Как ей хотелось бы, чтобы Жакоб пришел к ней на помощь, дал совет, подключил к своей опасной работе. Муж навещал ее изредка, появляясь безо всякого предупреждения с интервалами в три, шесть, иногда восемь недель. Всякий раз после его очередного визита кто-то из обитателей дома на холме исчезал, вместо выбывших поселялись новые. Сильви знала, что Жакоб руководит подпольной эстафетой, но он так и не назвал ей ни своего адреса, ни даже нового имени. Единственное, чем Сильви располагала, – номер абонентского ящика, куда следовало писать до востребования в случае какого-нибудь чрезвычайного происшествия. Жакоб наотрез отказывался посвящать Сильви в подробности своей работы.

– Это слишком опасно, – говорил он, гладя ее после объятий. – Слишком рискованно. Никто не может быть уверен, что сумеет держать язык за зубами под пыткой.

На этом обычно расспросы заканчивались.

Впрочем, их короткие ночи проходили так страстно, что для слов времени почти не оставалось. В военную пору слова стали орудием предателей, а покой и утешение давала одна лишь плоть.

Без Анджея и Жакоба Сильви стала больше времени проводить с Каролин, в доме на холме. Тому были свои причины. В апреле Каролин родила ребенка. Сильви часто шутила, что ребенок наполовину принадлежит ей. Во всяком случае, без ее участия девочка на свет не появилась бы. А произошло все так.

Вскоре после переезда в Марсель Сильви заметила, что Каролин смотрит влюбленными глазами на Йозефа Риттнера, австрийского еврея, чье спокойное мужество помогало обитателям дома сохранять человеческий облик.
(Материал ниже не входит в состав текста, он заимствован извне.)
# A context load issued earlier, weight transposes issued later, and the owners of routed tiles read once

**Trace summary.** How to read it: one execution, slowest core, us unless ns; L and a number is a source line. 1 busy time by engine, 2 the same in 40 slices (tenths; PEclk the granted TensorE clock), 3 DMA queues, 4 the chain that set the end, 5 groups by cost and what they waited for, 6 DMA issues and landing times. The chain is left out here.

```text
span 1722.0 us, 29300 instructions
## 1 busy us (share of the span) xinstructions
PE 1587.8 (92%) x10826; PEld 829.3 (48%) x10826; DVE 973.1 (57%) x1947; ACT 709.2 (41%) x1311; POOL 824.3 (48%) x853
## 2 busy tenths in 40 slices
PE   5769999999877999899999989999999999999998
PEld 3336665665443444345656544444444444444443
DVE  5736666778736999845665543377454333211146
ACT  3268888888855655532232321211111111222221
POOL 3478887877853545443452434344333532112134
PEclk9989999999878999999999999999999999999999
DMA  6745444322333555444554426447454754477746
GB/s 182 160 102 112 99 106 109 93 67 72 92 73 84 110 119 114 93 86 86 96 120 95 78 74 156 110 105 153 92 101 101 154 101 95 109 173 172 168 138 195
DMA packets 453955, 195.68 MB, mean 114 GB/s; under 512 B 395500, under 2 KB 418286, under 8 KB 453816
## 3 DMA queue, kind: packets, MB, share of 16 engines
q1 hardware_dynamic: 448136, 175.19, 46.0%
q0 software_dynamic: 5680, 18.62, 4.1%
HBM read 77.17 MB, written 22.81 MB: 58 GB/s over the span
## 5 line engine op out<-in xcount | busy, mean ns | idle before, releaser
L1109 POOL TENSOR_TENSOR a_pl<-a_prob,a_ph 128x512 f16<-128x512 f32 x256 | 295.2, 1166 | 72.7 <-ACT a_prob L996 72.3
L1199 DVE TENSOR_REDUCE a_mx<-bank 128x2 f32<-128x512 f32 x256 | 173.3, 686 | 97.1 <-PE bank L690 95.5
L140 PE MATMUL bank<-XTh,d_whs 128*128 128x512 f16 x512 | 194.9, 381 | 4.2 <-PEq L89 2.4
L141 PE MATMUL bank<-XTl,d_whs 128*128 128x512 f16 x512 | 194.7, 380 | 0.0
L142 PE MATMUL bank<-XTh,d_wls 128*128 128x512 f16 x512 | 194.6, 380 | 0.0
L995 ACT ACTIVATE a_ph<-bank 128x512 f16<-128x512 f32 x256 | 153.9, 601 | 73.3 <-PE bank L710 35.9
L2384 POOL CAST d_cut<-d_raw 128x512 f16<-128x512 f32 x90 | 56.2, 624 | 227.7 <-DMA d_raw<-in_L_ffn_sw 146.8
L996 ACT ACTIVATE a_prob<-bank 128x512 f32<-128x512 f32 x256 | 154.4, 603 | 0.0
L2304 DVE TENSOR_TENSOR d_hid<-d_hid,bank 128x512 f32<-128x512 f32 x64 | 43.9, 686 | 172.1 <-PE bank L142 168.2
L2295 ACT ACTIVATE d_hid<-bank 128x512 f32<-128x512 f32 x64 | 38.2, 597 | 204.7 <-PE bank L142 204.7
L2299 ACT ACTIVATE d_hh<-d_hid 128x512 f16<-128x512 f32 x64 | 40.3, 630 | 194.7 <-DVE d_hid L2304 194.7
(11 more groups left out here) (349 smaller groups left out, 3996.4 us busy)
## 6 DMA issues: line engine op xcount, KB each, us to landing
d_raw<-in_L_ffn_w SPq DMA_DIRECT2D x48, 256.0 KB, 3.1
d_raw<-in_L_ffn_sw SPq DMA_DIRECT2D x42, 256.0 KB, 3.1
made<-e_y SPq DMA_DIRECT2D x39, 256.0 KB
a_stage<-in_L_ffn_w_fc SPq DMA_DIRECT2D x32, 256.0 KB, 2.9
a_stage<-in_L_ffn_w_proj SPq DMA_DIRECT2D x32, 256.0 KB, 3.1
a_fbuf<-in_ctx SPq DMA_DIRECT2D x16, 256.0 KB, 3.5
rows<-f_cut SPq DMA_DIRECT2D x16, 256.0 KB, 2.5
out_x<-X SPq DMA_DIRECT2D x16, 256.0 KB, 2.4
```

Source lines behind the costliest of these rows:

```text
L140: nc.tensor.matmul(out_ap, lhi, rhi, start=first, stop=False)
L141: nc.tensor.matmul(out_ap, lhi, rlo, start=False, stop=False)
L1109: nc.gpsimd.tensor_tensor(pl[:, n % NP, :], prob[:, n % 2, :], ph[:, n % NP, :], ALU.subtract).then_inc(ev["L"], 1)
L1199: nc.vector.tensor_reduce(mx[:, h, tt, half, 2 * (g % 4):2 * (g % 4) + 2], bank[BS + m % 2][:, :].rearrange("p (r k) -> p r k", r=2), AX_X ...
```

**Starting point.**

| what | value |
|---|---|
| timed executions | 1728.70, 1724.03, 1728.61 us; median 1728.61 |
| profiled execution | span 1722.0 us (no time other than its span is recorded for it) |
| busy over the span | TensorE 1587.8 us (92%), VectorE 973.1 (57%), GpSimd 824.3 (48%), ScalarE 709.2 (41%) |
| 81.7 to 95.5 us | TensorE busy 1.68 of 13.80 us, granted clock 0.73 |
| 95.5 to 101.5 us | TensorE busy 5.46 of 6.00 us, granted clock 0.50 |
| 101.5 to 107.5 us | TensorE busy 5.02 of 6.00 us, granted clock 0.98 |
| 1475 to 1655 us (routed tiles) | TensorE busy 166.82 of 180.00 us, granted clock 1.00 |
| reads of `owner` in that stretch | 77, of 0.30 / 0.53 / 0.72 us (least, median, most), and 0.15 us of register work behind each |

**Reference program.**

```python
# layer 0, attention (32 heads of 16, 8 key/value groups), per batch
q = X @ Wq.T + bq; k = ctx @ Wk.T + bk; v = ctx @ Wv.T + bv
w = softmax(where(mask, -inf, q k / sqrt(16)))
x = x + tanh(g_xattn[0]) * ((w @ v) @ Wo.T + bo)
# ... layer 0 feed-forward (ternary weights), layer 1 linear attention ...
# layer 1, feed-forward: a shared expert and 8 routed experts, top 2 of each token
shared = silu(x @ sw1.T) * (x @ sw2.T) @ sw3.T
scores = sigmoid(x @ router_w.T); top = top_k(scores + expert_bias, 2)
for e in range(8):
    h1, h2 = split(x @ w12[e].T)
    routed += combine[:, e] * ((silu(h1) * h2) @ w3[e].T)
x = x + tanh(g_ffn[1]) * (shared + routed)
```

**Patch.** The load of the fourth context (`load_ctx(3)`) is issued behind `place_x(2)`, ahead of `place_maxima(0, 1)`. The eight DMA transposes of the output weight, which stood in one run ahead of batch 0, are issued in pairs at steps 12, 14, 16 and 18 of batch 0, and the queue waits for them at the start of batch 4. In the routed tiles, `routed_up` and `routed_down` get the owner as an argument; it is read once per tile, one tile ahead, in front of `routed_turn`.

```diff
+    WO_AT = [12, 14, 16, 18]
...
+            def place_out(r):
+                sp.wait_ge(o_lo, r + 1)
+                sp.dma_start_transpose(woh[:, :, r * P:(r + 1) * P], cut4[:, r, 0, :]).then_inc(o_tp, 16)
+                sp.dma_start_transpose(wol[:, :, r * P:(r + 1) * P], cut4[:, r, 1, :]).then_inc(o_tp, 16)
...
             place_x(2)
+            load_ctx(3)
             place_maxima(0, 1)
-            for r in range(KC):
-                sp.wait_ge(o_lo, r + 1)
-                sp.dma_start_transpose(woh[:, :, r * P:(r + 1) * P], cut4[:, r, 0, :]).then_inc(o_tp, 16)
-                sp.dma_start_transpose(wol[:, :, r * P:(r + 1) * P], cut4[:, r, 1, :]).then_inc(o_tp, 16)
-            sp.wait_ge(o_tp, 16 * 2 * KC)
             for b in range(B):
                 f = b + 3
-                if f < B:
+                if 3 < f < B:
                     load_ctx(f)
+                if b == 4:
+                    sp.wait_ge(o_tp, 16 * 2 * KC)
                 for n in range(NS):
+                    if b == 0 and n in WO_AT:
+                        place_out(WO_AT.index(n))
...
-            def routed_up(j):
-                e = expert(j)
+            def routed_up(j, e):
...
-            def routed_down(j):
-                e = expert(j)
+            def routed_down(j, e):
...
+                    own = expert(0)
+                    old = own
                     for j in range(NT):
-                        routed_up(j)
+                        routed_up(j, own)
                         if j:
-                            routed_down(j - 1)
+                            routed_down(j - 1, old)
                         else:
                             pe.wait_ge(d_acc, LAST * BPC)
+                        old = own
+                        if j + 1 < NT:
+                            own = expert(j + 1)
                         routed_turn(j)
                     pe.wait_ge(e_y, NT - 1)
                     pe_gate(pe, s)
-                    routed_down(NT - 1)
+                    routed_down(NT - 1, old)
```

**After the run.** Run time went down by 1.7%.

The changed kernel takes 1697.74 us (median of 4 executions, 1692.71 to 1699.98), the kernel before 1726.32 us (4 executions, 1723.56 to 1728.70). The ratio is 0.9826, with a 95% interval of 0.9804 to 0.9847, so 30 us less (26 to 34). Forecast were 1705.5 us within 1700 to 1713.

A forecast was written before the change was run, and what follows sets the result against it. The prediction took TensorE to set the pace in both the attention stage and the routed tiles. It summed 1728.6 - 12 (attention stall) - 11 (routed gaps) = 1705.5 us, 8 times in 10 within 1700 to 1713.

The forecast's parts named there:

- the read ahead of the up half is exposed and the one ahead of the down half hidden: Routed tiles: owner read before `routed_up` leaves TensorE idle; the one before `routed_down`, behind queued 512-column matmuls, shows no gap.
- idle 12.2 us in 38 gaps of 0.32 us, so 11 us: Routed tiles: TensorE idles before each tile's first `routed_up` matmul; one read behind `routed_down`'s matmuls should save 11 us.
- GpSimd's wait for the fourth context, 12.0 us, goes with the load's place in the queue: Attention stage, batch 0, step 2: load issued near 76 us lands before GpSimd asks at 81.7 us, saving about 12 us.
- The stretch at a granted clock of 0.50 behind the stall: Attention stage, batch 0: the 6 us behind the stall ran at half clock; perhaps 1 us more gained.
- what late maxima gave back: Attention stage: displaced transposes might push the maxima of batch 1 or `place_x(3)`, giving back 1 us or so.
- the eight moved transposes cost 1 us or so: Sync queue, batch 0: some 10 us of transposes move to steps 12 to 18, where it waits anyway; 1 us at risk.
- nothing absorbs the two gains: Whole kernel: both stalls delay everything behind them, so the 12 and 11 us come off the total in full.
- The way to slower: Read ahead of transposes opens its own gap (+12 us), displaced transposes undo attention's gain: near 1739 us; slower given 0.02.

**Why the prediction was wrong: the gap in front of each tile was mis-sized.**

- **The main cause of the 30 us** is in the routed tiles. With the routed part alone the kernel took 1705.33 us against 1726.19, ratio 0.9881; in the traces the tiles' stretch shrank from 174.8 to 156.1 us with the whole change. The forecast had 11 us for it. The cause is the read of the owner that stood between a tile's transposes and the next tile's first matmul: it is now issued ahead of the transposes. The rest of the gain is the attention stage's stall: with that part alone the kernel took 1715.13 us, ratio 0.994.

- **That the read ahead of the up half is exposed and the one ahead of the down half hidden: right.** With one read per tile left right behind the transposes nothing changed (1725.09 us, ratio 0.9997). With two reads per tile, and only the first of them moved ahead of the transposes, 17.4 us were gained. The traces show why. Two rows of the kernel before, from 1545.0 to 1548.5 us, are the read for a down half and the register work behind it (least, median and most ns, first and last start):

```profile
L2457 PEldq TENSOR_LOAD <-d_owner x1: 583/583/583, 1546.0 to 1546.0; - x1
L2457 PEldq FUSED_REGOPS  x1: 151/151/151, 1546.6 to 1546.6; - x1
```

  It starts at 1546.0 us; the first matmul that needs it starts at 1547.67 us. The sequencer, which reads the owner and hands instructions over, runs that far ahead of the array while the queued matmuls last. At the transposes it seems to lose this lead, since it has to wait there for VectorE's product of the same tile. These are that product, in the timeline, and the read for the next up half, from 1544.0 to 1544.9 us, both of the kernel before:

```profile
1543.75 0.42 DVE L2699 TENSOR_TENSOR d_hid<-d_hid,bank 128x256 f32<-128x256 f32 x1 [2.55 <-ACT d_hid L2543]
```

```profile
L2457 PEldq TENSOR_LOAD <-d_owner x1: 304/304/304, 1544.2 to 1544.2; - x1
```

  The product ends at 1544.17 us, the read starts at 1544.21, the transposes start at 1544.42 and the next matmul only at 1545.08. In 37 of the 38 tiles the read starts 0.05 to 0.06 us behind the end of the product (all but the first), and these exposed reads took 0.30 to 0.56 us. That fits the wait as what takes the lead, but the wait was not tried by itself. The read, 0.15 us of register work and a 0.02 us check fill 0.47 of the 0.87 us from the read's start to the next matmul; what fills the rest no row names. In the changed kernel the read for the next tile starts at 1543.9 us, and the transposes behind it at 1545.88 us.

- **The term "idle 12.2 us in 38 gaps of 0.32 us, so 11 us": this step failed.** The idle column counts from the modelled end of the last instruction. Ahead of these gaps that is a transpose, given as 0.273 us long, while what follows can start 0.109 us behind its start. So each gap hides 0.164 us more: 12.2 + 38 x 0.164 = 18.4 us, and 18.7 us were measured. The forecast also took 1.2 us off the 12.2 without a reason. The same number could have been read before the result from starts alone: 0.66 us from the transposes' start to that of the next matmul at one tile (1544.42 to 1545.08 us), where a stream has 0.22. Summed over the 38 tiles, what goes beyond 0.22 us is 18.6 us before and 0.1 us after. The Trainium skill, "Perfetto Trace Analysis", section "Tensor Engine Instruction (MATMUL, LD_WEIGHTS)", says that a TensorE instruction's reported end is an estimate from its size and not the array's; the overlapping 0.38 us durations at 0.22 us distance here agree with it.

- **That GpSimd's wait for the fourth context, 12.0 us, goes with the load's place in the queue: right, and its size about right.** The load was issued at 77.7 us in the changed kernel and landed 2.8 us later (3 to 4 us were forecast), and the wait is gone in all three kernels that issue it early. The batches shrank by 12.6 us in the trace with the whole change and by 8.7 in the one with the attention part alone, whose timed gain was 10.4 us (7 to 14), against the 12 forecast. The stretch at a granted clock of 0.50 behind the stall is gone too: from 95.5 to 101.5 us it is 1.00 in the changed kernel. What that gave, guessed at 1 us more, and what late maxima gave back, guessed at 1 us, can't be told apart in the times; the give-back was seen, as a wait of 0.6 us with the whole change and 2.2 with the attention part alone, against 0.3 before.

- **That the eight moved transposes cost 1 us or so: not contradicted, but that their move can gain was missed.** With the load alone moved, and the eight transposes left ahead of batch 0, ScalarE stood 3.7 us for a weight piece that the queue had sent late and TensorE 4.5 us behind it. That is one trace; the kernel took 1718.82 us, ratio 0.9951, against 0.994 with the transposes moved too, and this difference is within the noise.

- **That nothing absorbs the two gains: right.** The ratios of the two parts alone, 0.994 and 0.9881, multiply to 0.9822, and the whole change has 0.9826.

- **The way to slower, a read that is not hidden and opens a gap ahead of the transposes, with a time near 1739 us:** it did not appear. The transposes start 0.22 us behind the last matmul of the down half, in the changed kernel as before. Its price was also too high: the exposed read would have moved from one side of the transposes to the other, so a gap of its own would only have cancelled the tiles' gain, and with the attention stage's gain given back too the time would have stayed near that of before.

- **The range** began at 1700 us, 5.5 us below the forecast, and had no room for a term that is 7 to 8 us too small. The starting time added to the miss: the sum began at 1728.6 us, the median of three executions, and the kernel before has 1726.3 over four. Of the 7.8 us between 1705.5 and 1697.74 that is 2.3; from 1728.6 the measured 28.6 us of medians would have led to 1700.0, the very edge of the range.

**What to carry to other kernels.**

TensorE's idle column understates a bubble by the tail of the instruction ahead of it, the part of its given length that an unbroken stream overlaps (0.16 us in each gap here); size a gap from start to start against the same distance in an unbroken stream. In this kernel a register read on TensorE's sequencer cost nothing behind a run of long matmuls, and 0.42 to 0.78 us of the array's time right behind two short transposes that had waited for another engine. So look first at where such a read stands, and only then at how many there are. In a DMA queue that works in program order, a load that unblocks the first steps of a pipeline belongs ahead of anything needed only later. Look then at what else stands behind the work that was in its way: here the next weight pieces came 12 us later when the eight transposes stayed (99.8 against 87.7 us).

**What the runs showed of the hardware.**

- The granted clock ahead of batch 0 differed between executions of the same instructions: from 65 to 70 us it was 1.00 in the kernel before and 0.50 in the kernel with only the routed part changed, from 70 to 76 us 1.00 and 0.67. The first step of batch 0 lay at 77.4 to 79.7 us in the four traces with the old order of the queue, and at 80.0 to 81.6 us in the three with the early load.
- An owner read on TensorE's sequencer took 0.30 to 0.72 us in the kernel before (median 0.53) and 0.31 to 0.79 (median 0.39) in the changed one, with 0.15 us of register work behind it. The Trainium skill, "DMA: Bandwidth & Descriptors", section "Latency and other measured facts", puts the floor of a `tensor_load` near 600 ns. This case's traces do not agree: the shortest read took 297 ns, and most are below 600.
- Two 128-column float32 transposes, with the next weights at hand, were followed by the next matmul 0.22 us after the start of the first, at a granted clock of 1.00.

Это был высокий, осанистый мужчина с некрасивым лицом и лучистыми карими глазами, заставлявшими забыть о неправильности черт. У Йозефа были большие, ловкие руки, уверенные движения которых вселяли в людей бодрость и спокойствие.

Каролин не сводила с него глаз, бросалась выполнять любую его просьбу или поручение. Прошло полгода, а Риттнер по-прежнему продолжал вежливо именовать ее «мадемуазель». Тогда Сильви решила взять дело в свои руки. С ее точки зрения, в эти тяжелые времена безответные любовные воздыхания были непозволительной роскошью. К тому же Каролин не помешала бы крупица счастья. В последние годы подруга Сильви сделалась слишком уж тихой, словно преждевременно состарилась. Казалось, что бурное существование Сильви заменяет бедняжке Каролин собственную жизнь.

Сильви, когда ее мысли не были всецело заняты собственными проблемами, могла совершать поступки большой душевной щедрости.

Однажды она пригласила Каролин прогуляться с ней под кипарисами, росшими в парке, за старой усадьбой. Когда они отошли от дома подальше, Сильви взяла подругу под руку и сказала:

– Каролин, ты слишком много работаешь. Давай-ка я одолжу тебе свое синее платье, которое ты так любишь, сделай прическу и отправляйтесь с Йозефом в оперу, а потом поужинайте в ресторанчике «Кастельмуро». Вам обоим не помешает немного развеяться.

Каролин запаниковала:

– Ты сошла с ума! Нельзя подвергать Йозефа такому риску. Его могут остановить для проверки документов! Да и потом, – тихо добавила она, – у меня не хватит смелости пригласить его.

– Ты же его любишь! – потеряла терпение Сильви. – Я знаю! Надо что-то с этим делать. Так больше не может продолжаться. Не желаю больше видеть, как вы обмениваетесь никчемными любезностями.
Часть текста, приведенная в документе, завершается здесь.